Three recently published books provide some perspectives on understanding the so-called Christian Nationalist movement and the people who identify with it. Using the Jan. 6, 2021 insurrection as a catalyst, each author explores the history, cultural context and possible future of the white-dominant Christian Nationalist movement.

The Rev. Dr. Pamela Cooper-White is an Episcopal priest and pastoral psychotherapist. In “The Psychology of Christian Nationalism,” she seeks “to understand who comprises the Christian nationalist movement and what they believe.” Her goal is to offer recommendations for how to “triage” when a meaningful conversation with Christian nationalist-leaning people is possible and when the situation is such that meaningful dialogue is not possible.

Using current sociological studies, Cooper-White provides a definition of Christian nationalism and statistics on how pervasive acceptance of those beliefs are. For example, 80 percent of self-described Evangelicals surveyed share some agreement with Christian nationalist viewpoints. The statistical content is clearly written so that a layperson can grasp it easily. “The Psychology of Christian Nationalism” could be useful for a congregational or community study group, especially in locations actively engaging with Christian nationalist activities.

­Dr. Bradley Onishi was a youth minister in an Evangelical megachurch until 2004, and is now a scholar of religion, college professor, and host of the “Straight White American Jesus” podcast. After the events of Jan. 6, he started wondering whether he “would have been there” had he stayed in that community. In the ominously titled book “Preparing for War,” he is aware that former friends and church members were present that day.

Acknowledging that the roots of white Christian nationalism can be traced to the 19th century and earlier, both of these authors focus on the cultural and political upheavals of the 1960s as the catalyst for its growth. For Onishi, the nomination of Barry Goldwater as the Republican presidential candidate in 1964 was the starting point of a thread that continued to Ronald Reagan and ultimately to Donald Trump. That, in turn, brought the so-called Christian nationalist movement to the fore, resulting in the actions of Jan. 6. With that analysis, he concludes that Jan. 6 was not the “last gasp” of the movement, but an ominous new stage.
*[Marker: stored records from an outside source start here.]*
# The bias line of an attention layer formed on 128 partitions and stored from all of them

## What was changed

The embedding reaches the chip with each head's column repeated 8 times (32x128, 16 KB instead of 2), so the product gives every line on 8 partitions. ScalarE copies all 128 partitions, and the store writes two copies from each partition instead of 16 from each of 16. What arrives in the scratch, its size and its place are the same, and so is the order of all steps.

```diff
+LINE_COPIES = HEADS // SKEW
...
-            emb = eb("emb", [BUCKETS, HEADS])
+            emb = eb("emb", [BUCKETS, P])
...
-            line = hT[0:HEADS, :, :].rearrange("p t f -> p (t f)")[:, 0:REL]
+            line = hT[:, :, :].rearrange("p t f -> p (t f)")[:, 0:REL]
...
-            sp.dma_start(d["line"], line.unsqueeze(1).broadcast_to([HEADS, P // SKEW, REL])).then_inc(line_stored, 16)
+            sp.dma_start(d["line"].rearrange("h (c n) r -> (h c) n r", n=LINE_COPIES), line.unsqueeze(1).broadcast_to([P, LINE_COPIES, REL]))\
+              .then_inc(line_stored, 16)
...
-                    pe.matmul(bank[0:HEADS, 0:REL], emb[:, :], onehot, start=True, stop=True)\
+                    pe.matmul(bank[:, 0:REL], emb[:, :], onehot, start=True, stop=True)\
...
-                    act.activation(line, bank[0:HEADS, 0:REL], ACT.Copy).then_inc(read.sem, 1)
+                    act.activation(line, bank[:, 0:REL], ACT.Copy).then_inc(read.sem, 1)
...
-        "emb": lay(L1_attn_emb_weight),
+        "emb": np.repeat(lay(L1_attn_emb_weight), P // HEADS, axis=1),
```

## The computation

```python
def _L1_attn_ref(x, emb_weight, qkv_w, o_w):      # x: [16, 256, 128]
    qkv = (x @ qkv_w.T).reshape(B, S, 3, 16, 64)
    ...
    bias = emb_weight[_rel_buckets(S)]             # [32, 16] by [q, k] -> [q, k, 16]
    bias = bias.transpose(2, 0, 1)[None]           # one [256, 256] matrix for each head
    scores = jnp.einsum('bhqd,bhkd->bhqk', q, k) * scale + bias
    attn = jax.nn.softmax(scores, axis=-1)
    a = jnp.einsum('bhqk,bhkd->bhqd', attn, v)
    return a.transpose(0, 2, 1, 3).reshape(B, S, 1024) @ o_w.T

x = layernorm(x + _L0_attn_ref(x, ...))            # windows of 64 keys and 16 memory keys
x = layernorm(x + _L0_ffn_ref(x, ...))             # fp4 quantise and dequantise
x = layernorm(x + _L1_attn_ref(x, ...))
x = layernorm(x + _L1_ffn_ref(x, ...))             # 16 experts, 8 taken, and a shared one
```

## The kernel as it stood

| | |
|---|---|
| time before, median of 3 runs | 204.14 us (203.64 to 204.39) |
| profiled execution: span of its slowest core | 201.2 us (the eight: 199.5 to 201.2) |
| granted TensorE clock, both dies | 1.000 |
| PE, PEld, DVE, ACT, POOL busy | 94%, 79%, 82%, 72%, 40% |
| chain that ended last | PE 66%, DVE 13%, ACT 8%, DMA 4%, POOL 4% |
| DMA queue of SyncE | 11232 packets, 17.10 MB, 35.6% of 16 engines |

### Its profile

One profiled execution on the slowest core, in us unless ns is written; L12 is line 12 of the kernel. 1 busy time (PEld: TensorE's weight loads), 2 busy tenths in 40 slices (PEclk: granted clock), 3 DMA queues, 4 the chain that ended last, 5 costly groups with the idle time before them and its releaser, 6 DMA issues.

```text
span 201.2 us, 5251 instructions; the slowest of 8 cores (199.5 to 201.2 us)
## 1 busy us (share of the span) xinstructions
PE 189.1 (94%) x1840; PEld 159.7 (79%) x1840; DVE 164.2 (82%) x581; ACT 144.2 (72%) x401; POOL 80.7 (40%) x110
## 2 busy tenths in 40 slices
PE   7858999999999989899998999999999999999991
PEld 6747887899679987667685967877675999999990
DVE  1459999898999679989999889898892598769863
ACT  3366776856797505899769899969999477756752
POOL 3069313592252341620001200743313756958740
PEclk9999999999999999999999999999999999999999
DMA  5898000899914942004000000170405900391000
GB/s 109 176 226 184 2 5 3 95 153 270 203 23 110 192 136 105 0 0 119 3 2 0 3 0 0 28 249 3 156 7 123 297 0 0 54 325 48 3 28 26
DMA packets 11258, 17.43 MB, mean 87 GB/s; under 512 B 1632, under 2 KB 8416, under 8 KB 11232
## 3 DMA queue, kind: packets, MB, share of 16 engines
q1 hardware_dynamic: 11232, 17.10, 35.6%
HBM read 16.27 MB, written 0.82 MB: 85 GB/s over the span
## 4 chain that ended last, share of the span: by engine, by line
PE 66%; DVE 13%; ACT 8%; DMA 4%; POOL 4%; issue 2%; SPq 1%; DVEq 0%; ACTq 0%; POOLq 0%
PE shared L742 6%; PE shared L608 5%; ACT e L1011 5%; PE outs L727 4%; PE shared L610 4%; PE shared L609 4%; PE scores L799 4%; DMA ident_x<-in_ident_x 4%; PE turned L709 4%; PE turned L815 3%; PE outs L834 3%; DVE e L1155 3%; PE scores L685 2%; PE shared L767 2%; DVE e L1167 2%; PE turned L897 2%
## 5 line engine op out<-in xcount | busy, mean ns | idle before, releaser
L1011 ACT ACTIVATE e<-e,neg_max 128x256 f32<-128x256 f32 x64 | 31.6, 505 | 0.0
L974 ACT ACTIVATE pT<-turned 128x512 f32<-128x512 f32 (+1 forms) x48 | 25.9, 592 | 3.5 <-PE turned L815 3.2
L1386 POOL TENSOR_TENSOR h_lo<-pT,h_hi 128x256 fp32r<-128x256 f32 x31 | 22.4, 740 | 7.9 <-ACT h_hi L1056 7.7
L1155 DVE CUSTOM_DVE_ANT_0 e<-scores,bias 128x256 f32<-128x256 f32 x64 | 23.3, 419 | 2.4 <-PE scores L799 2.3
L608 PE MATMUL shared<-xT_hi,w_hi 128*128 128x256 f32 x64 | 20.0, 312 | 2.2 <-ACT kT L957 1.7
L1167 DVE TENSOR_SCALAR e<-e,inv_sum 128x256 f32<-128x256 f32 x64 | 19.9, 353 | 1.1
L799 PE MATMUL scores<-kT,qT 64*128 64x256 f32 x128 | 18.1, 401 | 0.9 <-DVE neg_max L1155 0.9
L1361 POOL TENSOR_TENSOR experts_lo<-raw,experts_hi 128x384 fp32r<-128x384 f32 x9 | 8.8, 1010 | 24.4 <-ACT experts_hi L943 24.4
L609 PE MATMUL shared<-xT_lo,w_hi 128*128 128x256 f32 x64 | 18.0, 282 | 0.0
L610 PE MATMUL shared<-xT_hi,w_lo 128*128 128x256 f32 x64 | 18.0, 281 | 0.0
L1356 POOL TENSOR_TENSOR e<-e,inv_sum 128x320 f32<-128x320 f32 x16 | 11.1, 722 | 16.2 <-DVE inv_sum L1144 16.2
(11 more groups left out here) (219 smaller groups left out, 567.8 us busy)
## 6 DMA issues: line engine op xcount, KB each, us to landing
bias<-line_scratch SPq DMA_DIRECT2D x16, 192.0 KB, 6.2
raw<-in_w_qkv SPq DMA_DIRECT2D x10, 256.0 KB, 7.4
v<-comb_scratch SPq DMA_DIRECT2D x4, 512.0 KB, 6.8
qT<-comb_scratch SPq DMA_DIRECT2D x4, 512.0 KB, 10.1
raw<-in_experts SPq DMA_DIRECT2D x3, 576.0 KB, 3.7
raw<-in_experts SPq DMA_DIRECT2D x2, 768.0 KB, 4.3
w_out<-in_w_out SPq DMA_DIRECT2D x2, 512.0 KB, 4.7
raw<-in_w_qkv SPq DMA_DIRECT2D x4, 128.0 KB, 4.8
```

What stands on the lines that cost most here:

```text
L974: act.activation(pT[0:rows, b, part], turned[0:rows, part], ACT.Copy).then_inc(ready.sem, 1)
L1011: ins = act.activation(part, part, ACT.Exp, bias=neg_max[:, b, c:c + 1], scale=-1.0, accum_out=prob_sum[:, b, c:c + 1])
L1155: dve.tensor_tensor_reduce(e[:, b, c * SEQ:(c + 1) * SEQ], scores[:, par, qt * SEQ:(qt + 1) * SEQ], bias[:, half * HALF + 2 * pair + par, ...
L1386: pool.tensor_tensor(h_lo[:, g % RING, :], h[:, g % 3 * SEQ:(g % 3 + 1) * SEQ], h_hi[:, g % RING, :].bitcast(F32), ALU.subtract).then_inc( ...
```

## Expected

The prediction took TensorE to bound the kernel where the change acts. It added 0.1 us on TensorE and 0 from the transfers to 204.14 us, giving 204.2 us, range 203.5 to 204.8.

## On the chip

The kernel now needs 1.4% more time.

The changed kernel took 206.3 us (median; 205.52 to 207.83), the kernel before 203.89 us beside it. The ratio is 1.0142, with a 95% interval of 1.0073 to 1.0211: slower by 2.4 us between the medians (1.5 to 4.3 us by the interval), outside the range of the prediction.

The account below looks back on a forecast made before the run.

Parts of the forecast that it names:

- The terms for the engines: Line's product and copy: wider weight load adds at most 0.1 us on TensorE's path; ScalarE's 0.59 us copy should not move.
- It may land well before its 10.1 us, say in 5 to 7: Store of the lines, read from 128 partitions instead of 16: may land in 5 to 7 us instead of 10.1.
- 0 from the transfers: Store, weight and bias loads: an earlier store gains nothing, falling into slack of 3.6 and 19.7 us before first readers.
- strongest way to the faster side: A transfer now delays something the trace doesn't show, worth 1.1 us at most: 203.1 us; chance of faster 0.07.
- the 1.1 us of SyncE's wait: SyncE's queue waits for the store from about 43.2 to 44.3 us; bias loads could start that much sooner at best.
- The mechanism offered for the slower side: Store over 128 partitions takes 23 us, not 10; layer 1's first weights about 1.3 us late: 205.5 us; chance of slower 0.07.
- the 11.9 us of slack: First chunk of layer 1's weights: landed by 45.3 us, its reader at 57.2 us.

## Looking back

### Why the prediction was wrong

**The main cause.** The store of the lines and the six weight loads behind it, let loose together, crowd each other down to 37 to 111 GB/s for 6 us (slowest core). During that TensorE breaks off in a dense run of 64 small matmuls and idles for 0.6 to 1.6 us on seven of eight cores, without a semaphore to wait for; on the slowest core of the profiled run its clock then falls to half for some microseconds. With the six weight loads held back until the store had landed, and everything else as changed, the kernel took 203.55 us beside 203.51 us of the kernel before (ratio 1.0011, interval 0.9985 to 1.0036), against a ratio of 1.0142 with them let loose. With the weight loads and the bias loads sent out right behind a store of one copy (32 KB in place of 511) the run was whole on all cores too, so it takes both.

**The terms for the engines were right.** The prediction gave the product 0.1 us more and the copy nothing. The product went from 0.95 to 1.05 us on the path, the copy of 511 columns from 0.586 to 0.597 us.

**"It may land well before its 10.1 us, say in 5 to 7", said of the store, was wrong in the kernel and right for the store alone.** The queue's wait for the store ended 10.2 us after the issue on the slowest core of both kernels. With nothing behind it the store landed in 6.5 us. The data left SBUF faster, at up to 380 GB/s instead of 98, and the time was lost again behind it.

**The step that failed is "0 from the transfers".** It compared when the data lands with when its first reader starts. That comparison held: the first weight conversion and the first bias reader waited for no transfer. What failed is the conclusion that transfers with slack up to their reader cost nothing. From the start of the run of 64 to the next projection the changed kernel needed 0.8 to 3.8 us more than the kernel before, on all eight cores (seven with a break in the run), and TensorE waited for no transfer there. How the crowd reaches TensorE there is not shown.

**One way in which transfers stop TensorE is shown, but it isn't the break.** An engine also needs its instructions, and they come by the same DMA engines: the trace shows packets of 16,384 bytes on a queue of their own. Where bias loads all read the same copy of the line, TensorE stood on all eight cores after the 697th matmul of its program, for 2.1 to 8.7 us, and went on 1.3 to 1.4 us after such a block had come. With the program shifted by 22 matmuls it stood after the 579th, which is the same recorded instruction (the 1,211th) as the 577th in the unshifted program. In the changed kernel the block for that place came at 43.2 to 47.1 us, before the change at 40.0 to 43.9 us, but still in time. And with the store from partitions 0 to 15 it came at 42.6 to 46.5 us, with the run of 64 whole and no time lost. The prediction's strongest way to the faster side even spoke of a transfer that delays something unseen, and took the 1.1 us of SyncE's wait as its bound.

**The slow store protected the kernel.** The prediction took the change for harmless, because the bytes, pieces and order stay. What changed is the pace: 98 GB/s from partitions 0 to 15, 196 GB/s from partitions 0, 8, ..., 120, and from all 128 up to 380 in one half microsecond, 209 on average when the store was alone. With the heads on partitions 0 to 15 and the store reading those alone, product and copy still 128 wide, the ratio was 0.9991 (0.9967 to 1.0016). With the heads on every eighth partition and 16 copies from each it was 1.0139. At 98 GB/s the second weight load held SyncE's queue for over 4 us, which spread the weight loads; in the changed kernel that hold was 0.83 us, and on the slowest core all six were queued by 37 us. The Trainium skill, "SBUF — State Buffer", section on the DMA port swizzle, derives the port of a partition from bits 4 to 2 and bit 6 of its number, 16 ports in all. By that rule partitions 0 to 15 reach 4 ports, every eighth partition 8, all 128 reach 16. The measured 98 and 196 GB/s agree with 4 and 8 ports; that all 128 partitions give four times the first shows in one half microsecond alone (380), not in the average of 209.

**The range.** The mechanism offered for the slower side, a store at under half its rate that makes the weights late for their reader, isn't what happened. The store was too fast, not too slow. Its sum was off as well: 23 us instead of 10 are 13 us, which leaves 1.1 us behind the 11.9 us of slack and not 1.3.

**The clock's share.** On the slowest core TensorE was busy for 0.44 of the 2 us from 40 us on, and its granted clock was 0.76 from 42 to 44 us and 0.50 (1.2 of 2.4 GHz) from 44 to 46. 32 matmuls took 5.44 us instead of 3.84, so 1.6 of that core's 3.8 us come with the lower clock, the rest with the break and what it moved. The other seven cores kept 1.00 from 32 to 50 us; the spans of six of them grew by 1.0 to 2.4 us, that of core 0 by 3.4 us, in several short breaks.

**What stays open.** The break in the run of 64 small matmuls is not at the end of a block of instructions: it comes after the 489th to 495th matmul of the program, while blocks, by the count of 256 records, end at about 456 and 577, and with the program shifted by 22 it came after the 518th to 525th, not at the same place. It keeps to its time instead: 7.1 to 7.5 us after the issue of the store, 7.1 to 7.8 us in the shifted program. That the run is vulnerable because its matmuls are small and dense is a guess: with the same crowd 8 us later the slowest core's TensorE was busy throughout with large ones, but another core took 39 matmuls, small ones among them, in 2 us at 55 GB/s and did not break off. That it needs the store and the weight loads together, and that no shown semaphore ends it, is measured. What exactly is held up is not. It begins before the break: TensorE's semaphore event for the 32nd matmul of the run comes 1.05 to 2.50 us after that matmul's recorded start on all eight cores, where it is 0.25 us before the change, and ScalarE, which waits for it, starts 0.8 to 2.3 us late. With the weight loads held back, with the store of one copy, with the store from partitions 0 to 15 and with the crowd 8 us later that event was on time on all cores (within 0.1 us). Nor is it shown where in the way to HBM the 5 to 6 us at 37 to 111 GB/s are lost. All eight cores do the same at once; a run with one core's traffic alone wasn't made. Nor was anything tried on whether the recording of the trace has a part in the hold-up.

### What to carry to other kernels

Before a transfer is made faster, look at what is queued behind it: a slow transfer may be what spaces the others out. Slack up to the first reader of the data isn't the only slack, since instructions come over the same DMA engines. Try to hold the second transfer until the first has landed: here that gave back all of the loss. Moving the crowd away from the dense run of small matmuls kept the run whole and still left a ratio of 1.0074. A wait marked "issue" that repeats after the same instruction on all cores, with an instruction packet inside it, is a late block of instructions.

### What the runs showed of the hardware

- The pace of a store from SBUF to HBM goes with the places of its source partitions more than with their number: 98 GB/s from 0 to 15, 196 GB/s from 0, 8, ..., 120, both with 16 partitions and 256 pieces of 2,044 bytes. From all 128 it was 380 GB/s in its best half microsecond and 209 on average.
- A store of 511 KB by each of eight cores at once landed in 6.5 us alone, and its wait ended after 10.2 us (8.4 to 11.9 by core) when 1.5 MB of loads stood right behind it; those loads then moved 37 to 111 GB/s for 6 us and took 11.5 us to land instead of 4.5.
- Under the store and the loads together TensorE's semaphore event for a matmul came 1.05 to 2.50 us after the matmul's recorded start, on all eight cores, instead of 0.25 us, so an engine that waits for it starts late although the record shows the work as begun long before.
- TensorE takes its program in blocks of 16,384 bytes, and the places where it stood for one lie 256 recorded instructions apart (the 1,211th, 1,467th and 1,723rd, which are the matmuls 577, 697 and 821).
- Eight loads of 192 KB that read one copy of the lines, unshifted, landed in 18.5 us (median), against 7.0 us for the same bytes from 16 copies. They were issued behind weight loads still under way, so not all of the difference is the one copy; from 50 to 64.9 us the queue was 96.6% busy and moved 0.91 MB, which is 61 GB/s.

“Preparing for War” ultimately functions as a prophetic voice in the tradition of the Hebrew scriptures. After naming the individual and systemic forces that have brought us to our current dark situation, Onishi first asks, “Why didn’t we see this coming?” In that same tradition, he affirms that we are not without hope and provides several examples of movements working to build an alternative narrative. The hopeful outcome is not guaranteed without vigilant attention to the very real threat that white Christian nationalism poses.

The 7 Deadly Sins of White Christian Nationalism” is a historical/theological/sociological exploration of the broader context and foundation of the movement. The Rev. Dr. Carter Heyward, an Episcopal priest recognized as a pioneer in the fields of feminist liberation theology and the theology of sexuality, is “writing to white Protestant Christians,” specifically “those who are moderate to progressive in their politics and spiritualities.”

The “seven deadly sins” referenced in the title are identified as: the lust for omnipotence, entitlement, white supremacy, misogyny, capitalist spirituality, domination of the Earth and its creatures and finally, violence. Each topic is explored in a separate chapter but the interrelationship of all is made clear.

By themselves, these chapters are a “heavy lift,” but the reader is not left without resources. In the concluding section, “Questions and Call,” Heyward writes, “The rest of this book is intended to help Christians think about what we can do. How can we strengthen the moral resistance to this authoritarian movement in our midst before it’s too late?” Part of the answer is a set of calls parallel to the chapters on the seven sins (e.g., entitlement/embodying humility). Each call provides analysis and reflection to help readers move toward the author’s intention to “strengthen the moral resistance.” Each call includes discussion questions for individual or group study.

Heyward is aware that readers might feel overwhelmed, or at least have questions, about whether it is feasible to “undercut and eventually disarm and defeat” Christian nationalism. To that end, the author offers this counsel:

  • First, it will take time, more time than we personally have.
  • Second, we need to be realistic how completely any of the deadly sins will ever be eliminated.
  • Third, in the spirit of our ancestors (at their best) we must keep the faith (at its best).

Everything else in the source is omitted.